> **What the task requires**: Within the data below, copy each line where the string "other" is found.

─── Data to use ───

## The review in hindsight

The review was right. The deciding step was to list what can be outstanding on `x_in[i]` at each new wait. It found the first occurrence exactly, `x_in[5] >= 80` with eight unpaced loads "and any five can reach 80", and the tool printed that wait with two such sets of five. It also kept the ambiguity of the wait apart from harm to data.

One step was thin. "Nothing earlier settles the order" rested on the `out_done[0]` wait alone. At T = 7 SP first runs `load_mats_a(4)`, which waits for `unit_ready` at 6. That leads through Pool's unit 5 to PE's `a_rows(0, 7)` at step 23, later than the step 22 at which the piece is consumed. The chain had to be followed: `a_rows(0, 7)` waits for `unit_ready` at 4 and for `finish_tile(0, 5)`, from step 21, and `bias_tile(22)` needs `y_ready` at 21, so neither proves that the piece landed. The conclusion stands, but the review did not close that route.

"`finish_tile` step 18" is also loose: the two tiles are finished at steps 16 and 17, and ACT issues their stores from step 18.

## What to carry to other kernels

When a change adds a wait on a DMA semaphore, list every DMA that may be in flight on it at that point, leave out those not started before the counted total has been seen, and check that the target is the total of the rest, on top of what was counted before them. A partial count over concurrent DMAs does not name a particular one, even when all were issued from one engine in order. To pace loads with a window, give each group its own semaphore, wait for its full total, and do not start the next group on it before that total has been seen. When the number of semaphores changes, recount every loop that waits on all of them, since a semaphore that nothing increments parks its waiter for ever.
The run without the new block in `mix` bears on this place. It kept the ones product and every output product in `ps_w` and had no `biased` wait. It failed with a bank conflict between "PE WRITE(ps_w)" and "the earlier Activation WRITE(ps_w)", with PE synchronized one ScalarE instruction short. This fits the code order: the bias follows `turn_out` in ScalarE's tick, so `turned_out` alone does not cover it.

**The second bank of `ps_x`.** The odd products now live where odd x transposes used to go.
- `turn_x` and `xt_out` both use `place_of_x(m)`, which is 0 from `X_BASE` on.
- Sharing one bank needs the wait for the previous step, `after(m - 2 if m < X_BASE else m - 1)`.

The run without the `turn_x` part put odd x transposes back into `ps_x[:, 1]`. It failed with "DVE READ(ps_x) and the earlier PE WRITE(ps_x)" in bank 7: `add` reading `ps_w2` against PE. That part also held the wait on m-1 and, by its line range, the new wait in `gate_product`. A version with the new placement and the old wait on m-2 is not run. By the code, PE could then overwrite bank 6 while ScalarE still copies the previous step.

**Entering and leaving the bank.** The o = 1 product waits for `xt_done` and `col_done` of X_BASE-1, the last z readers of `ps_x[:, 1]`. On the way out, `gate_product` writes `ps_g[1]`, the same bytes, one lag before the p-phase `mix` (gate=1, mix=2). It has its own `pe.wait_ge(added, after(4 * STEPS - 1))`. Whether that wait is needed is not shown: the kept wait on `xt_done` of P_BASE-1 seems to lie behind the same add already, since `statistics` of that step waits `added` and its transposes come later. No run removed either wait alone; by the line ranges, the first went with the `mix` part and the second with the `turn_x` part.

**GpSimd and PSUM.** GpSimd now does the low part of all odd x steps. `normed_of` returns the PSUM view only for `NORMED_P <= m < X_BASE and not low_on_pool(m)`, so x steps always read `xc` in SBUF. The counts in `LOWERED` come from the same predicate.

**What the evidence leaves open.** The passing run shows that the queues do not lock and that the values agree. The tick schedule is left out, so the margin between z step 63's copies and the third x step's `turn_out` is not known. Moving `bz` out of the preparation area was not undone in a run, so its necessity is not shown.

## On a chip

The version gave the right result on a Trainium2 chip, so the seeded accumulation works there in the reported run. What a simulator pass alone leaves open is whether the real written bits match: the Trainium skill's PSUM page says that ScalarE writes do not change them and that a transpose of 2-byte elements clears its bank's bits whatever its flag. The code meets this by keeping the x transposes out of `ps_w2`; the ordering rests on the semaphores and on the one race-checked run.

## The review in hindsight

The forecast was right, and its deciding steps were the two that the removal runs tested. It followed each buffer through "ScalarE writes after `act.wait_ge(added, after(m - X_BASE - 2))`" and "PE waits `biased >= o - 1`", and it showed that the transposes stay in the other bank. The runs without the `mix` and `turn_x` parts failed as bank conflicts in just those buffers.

───

> **Response below**:
## What to carry to other kernels
The forecast was right, and its deciding steps were the two that the removal runs tested. It followed each buffer through "ScalarE writes after `act.wait_ge(added, after(m - X_BASE - 2))`" and "PE waits `biased >= o - 1`", and it showed that the transposes stay in the other bank. The runs without the `mix` and `turn_x` parts failed as bank conflicts in just those buffers.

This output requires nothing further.